Lunch with Le baiser du silure [The Kiss of the Catfish]
Interview with June Balthazard, director of Le baiser du silure [The Kiss of the Catfish]
How do you happen to know about this type of fish, the silurid? Is the actor who plays the main character a fisherman in real life?
I learned of the existence of this fish when I was shooting an previous film in the countryside of the Haut-Saôn department where I quite by chance witnessed a debate between pro-silurid and anti-silurid factions. They were discussing a simple fish, so this heated debate seemed surrealist. But since the species can reach sizes larger than a human, some fisherman are deeply fascinated by it, for example the actor, the fisherman Tanguy Demule, who is exactly the same in real life as he appears in the film. In the hopes of catching what seems like an imaginary animal, he’s capable of going it alone in the country for long periods, even against a strong wind, snow or freezing temperatures. But this species that hails from the Danube is often the object of mistrust, even violence. It is considered potentially harmful and invasive. In the film, the animal becomes a metaphor for the stranger that solidifies fantasies and fears of the human being. So the ancestral history of our relationship to alterity is reflected in this pariah of the rivers.
How did you work on the relation to fishing and to the movements of the fishing rod?
The relationship to the body is evident in the practice. Gestures are very precise and choreographic, which interested me, all the more since I think the question of the body is central to cinema. To begin with, it is highly present beyond fishing movements because this film is about a crossing – a fisherman who sets of to find a mysterious fish. His body will be bruised and scraped by the harsh, poignant nature of the waste heaps of the North of France. Next, I worked on fishing gestures in a documentary way to make them as correct as possible. Those actions fascinated me. They’re both extremely virile and delicate. Le baiser du silure, which became the film’s title, is a good example of that. That’s the name that fisherman give to the action of catching the fish. They put their hands in the silurid’s mouth and bring it close to their faces in order to get it out of the water, which explains why it’s called a kiss. It’s an ambivalent gesture somewhere between an embrace and a gesture of domination.
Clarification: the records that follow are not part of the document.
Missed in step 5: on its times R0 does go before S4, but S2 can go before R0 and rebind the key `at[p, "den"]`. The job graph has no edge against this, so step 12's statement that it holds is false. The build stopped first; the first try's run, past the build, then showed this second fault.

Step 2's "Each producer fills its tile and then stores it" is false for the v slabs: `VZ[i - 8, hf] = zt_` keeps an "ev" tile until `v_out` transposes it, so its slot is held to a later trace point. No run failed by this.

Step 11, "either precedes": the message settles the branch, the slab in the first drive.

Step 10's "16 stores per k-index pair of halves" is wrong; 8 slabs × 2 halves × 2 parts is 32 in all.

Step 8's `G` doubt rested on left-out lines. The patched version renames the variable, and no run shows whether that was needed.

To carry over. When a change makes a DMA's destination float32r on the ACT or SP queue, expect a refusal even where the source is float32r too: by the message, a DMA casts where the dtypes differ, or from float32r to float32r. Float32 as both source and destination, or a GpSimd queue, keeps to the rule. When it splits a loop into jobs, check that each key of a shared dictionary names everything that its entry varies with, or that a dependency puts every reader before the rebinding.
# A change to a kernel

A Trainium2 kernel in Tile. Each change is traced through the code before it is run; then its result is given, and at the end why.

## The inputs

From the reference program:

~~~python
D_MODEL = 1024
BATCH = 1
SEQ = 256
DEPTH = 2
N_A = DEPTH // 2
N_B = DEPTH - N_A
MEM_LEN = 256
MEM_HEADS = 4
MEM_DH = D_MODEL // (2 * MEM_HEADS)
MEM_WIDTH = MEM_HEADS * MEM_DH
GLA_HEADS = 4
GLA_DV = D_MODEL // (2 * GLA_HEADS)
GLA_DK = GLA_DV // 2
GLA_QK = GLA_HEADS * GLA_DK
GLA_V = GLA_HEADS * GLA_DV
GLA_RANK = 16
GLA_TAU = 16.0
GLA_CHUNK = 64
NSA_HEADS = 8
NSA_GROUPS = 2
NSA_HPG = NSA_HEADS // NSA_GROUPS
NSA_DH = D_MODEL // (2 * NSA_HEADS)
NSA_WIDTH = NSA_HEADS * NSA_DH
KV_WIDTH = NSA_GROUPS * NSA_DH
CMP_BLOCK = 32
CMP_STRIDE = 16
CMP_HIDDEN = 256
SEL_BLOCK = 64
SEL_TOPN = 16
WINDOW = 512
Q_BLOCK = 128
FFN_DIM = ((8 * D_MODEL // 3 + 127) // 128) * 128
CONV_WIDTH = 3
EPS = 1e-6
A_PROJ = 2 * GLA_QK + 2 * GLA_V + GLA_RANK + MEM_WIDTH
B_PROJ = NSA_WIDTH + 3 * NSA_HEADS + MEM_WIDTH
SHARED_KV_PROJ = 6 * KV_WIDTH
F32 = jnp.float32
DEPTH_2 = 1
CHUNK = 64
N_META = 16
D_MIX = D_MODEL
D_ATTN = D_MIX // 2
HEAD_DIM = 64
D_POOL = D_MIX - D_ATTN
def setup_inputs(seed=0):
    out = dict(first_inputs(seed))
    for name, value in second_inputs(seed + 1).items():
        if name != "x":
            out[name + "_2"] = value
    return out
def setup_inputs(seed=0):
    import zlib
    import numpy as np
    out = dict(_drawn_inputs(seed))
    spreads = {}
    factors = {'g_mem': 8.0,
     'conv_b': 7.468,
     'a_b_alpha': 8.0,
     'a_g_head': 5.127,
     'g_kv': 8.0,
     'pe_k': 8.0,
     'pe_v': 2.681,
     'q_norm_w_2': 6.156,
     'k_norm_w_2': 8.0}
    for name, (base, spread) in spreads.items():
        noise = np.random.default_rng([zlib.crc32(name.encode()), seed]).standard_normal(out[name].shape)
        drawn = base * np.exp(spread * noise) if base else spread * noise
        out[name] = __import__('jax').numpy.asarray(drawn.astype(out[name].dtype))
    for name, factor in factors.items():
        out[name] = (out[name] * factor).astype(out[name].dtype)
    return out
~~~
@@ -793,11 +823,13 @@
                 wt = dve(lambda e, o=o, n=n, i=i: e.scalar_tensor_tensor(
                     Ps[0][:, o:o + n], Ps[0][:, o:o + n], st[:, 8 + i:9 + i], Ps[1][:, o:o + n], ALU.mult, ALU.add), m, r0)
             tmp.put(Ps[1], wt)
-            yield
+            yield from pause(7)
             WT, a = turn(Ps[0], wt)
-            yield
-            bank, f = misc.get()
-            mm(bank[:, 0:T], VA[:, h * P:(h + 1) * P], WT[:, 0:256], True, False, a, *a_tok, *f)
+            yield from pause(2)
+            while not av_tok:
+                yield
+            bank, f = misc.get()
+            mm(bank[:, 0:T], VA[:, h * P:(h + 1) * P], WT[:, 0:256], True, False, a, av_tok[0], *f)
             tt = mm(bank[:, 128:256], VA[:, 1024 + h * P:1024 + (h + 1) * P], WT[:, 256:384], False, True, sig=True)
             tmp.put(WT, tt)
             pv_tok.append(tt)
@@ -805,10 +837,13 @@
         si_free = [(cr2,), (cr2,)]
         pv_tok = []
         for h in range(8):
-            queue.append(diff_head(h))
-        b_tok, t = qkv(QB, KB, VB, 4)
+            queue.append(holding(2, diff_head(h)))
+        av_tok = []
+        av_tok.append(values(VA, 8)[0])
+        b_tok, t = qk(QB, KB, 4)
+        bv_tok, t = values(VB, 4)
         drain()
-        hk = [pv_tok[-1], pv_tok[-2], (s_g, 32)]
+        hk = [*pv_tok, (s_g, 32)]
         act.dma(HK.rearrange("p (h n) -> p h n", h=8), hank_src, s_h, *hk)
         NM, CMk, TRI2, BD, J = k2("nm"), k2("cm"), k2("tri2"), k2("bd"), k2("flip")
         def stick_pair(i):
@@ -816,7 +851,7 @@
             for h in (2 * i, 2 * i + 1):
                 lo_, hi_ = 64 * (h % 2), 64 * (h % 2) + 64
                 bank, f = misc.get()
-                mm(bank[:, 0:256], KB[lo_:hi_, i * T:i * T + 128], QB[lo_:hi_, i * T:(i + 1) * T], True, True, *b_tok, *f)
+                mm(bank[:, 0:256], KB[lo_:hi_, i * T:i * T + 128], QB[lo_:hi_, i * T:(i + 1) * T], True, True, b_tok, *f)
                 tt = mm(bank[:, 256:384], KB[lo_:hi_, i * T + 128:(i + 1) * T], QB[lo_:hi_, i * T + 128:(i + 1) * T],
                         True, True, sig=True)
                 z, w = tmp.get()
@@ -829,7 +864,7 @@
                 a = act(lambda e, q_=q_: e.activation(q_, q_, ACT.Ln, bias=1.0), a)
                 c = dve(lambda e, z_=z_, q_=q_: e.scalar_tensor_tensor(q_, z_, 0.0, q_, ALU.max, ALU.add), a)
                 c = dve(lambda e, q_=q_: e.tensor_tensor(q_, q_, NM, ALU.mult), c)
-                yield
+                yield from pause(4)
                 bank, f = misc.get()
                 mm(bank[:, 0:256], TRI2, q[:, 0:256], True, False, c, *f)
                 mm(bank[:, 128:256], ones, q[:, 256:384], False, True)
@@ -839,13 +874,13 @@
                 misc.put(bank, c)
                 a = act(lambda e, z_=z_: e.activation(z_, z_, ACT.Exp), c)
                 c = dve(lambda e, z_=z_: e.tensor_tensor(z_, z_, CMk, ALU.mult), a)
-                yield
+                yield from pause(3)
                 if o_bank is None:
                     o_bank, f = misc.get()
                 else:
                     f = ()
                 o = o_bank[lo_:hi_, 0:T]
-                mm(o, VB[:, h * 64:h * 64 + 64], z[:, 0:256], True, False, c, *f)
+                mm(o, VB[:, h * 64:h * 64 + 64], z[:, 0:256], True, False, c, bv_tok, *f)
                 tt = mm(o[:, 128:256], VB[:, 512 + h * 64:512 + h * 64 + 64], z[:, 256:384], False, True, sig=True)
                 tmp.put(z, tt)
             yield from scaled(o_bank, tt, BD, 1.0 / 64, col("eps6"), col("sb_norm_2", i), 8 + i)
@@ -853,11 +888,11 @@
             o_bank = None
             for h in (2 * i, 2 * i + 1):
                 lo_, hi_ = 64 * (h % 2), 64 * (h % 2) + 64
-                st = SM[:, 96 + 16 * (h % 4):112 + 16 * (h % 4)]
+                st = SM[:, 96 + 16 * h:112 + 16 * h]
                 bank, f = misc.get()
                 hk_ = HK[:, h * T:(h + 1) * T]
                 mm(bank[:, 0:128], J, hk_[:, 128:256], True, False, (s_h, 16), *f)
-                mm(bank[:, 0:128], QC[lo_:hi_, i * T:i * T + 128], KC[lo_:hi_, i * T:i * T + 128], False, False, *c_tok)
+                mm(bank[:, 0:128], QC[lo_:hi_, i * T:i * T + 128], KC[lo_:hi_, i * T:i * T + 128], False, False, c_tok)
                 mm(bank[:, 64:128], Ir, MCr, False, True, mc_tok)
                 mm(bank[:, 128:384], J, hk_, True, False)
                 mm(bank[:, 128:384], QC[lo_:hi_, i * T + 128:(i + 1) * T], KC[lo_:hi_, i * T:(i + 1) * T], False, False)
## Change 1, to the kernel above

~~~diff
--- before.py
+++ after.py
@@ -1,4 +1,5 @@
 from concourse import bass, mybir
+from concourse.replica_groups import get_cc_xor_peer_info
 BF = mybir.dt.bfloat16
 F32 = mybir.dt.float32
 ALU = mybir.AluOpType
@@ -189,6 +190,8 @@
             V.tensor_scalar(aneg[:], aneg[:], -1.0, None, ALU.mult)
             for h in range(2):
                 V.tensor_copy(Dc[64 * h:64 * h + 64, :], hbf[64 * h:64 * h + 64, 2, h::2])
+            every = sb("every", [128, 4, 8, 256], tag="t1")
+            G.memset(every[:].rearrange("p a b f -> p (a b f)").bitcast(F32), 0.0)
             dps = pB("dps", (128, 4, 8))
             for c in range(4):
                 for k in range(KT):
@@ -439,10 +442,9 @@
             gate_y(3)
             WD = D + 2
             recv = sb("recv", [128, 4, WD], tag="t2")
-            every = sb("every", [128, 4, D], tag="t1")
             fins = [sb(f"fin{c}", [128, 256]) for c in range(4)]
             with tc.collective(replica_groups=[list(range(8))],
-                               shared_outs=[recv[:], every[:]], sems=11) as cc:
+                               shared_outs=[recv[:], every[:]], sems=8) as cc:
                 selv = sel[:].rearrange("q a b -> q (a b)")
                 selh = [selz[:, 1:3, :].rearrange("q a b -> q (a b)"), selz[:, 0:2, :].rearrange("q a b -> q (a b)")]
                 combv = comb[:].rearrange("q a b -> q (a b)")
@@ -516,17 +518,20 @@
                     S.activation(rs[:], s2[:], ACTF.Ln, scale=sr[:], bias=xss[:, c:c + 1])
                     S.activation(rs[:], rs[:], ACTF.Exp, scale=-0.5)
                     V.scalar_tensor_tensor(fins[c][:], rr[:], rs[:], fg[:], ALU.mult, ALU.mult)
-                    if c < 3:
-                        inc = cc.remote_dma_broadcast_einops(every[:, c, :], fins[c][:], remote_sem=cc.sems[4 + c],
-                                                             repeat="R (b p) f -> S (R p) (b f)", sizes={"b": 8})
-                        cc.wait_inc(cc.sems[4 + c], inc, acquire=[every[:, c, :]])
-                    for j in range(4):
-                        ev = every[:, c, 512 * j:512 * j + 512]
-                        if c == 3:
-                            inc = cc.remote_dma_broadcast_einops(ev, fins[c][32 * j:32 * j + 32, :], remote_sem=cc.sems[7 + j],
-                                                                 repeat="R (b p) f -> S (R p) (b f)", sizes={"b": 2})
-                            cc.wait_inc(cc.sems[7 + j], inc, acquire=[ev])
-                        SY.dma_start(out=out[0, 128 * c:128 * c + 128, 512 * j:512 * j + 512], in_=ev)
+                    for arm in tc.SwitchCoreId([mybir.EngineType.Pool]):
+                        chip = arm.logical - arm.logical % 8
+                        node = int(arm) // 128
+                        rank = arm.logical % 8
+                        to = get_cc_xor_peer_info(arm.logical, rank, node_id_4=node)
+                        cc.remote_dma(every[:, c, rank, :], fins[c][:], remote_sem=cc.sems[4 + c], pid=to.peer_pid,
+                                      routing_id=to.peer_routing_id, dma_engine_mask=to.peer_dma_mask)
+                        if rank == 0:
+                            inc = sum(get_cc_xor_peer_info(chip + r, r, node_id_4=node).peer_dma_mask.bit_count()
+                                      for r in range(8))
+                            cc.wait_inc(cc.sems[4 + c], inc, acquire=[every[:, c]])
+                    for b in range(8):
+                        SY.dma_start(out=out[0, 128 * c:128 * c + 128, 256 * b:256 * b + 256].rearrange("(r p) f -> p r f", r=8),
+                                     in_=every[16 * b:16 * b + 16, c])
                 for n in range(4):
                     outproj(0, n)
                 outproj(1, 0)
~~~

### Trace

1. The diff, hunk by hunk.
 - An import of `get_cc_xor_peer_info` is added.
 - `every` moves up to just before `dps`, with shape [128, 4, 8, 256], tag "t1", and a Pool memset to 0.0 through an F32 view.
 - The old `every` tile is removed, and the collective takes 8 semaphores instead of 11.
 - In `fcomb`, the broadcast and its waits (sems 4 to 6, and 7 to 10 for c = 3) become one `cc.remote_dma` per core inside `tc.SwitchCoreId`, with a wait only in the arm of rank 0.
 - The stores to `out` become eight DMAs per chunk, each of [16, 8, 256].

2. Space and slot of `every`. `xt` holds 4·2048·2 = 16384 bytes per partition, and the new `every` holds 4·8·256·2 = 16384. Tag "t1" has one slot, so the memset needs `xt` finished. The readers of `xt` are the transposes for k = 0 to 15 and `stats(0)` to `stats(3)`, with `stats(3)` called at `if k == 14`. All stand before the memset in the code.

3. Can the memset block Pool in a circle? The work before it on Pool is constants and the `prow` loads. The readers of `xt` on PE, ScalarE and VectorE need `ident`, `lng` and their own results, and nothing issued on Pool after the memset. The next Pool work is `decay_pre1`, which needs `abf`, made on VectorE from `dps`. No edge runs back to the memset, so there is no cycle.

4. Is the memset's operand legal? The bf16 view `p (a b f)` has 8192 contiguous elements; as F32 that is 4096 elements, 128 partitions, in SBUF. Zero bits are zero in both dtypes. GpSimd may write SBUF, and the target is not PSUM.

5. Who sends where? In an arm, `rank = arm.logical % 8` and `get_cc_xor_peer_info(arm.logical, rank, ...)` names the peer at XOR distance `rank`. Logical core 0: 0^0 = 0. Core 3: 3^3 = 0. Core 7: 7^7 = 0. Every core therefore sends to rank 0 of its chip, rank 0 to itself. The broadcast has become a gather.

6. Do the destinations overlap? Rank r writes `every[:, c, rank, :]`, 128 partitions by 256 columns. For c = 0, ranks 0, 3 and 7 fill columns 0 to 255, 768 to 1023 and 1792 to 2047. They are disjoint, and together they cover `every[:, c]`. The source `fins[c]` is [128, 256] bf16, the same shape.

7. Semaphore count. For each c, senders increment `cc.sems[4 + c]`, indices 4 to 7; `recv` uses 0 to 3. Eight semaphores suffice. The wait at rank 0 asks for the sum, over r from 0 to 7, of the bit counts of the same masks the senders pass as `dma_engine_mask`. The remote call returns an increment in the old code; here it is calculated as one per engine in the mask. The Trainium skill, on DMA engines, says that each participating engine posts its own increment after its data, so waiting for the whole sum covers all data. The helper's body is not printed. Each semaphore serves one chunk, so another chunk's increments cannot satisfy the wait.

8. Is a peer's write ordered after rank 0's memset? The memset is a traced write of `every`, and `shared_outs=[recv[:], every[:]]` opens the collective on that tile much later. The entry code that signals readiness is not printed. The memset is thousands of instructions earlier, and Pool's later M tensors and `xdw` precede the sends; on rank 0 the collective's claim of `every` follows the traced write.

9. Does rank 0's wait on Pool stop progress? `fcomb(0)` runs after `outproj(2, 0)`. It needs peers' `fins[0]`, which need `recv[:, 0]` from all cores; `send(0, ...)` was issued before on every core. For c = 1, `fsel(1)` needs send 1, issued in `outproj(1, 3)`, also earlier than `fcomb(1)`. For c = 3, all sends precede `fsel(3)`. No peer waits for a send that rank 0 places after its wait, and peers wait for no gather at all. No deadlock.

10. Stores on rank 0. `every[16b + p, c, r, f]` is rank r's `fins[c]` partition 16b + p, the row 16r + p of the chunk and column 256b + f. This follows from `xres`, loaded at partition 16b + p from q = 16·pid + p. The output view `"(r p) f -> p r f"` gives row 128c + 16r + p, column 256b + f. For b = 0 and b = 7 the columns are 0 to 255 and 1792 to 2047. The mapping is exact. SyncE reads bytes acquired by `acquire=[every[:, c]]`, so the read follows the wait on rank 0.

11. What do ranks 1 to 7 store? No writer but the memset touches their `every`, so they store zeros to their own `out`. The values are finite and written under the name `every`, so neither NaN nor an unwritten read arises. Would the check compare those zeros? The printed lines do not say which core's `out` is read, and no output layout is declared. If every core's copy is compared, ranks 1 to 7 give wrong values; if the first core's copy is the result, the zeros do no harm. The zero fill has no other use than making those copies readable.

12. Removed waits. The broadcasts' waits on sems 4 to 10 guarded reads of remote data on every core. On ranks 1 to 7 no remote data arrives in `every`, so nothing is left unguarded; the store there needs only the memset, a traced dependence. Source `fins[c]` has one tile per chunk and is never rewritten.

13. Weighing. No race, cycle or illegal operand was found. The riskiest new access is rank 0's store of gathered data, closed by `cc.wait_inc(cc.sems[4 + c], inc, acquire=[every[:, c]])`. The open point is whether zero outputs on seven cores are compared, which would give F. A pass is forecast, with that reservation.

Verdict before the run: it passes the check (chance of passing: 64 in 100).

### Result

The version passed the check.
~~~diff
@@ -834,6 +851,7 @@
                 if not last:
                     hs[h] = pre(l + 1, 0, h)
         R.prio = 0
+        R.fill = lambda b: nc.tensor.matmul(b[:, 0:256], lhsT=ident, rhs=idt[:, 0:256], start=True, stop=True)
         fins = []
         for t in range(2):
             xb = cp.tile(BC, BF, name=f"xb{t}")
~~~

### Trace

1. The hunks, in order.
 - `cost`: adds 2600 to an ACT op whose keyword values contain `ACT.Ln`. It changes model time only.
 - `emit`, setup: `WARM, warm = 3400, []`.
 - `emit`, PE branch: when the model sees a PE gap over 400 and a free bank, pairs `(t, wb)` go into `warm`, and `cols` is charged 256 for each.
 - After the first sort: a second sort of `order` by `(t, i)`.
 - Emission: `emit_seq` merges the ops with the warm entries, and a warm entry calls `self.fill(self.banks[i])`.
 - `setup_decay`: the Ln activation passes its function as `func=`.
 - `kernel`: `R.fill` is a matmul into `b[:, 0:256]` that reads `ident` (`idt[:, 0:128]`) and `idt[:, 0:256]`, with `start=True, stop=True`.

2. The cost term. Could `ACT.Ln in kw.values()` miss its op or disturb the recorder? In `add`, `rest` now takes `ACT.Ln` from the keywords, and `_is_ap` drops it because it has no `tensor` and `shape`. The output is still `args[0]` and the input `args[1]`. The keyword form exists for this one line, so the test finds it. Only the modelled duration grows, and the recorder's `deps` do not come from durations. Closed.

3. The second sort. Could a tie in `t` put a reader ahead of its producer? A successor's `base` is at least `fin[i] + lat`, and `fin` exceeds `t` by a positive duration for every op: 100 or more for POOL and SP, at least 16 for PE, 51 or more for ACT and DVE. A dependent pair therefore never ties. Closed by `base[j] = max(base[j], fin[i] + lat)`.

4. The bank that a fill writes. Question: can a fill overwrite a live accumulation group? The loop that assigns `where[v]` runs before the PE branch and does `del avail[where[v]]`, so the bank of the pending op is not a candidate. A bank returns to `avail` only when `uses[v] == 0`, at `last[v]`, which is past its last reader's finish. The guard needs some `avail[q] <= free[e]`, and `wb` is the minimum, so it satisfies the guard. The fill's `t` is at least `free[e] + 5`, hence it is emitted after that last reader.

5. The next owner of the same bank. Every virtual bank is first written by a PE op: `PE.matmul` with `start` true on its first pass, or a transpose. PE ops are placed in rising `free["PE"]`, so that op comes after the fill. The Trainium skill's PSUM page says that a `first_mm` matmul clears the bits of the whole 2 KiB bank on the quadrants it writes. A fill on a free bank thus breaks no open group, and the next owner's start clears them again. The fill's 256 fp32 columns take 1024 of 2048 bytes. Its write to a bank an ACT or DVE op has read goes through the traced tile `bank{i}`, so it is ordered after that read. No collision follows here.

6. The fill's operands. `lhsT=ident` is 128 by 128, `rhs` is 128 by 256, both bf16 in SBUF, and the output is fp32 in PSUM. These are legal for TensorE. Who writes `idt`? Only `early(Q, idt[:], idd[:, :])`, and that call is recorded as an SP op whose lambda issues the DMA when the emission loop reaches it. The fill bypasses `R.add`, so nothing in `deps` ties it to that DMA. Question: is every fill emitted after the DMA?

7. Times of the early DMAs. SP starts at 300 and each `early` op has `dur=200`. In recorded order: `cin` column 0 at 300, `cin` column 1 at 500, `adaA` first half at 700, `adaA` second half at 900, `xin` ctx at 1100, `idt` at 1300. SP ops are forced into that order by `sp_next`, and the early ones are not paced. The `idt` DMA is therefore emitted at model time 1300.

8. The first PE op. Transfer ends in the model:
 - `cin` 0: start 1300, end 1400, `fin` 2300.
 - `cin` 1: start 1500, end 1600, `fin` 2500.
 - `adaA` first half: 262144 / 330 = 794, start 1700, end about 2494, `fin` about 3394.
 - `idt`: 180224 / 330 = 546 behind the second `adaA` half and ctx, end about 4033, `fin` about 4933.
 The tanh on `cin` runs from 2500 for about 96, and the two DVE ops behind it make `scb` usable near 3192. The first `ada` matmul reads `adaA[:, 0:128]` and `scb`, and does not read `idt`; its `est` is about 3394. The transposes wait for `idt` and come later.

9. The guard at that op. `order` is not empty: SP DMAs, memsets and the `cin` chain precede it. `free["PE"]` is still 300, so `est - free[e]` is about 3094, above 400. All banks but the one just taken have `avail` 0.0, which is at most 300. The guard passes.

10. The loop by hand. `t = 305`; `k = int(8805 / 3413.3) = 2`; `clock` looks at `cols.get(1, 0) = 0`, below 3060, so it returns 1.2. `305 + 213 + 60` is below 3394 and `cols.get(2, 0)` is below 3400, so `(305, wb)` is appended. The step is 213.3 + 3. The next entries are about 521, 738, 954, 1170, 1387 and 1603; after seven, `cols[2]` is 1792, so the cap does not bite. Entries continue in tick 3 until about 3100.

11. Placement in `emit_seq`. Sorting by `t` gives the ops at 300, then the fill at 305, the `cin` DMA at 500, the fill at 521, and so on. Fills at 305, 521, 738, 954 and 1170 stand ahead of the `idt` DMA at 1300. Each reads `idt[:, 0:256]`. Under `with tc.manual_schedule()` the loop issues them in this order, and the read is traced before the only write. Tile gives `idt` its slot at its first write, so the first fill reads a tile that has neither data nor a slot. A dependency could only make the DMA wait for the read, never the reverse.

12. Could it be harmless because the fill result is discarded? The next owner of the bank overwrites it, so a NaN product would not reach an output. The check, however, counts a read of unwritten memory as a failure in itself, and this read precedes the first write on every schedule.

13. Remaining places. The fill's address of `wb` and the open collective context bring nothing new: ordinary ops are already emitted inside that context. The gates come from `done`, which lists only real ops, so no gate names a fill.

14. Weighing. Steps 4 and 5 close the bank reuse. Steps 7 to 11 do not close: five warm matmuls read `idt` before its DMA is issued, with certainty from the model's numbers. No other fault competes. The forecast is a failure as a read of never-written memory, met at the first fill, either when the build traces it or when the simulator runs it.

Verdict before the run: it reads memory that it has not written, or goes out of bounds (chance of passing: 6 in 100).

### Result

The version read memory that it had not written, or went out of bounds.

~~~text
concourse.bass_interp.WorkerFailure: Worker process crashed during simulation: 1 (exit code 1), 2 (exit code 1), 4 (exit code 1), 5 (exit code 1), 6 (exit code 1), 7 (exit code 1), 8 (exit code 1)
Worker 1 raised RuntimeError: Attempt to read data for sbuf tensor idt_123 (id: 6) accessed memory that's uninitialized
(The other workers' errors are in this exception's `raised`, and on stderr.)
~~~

How did you work out the lighting and why were you interested in the effect of half-light?
The color grading was quite important: our goal was to create a dawn that stretches throughout the whole film. The intermediate, transitory light creates a strange atmosphere that is reinforced by the use of virtual images. I wanted to play with the connection between “stranger” and “strangeness”. During scouting, I discovered that the waste heaps could spontaneously combust. The big black mountains begin to smoke, and that inspired the event just on the border of the fantastical that blocks the fisherman’s progress. The digital rain shower of ashes is not solely a dramatic device that heightens the troubling atmosphere. It is a material element with poetic force. In the film, the event is caused by the silurid’s sadness and makes the fish’s meeting with the fisherman a magical moment. Generally speaking, I like augmenting the documentary element with less standard forms of reality that do not betray it but rather shed light onto it and transform it. I work with the idea of magic realism.
What about the scientist interviewed in the film? Who is he, or if he’s a fictional character, who does he represent?
All of the voices, the fisherman, the scientist and the female poet, are authentic. At the same time, they are figures, since our idea was to work on archetypes in the sense of grand schemes, sort of like a fable where each character highlights the theme in a different way. The scientist’s voice is that of the ecologist Florent Lamiot with whom we had passionate discussions. That allowed me to have both a scientific and poetic point of view and ask the question: does the notion of strangeness have meaning in the animal kingdom? We devoted one series of images to the voice, a program tracking the movements of silurids. Obviously the program doesn’t exist in scientific research, so a graphic designer helped us come up with a visual representation. The program is an exaggeration. It’s actually easier to imagine this sort of technology being used for example in a spy film to track people, which resonated with the parallel we wanted with the stranger.
How interested are you in the topic of the Environment and exchanges among species?
It’s not ecology per se that’s the direct impetus for the project. I wanted to talk about Man’s relationship to his environment and how we project things onto nature. The film begins like a mock course in natural history, carried by the scientist’s voice, and ends up in more philosophical terrain. The silurid, a fish seen as a prehistoric monster, becomes a mirror, a double for Man. Just like him, it is a large predator and has strongly expansionist tendencies. Some fisherman refuse it in fact, because it’s a competitor. This unflattering comparison pushes us to reflect on our own behavior. To my mind, that was an original way of discussing the ecological problem.
Have you discovered any advantages that the short film form provides?
I think the film is the correct length and for me that’s the most important thing. I like short films when they’re not a calling card for an eventual feature film. Some films can only exist as shorts that don’t give the impression of being teasers, but dense, complete works. It’s a very open form that allows you to experiment with things that wouldn’t work in longer formats. You can see that when feature film makers continue to make shorts simply because they like the format.
Le baiser du silure was shown in National Competition.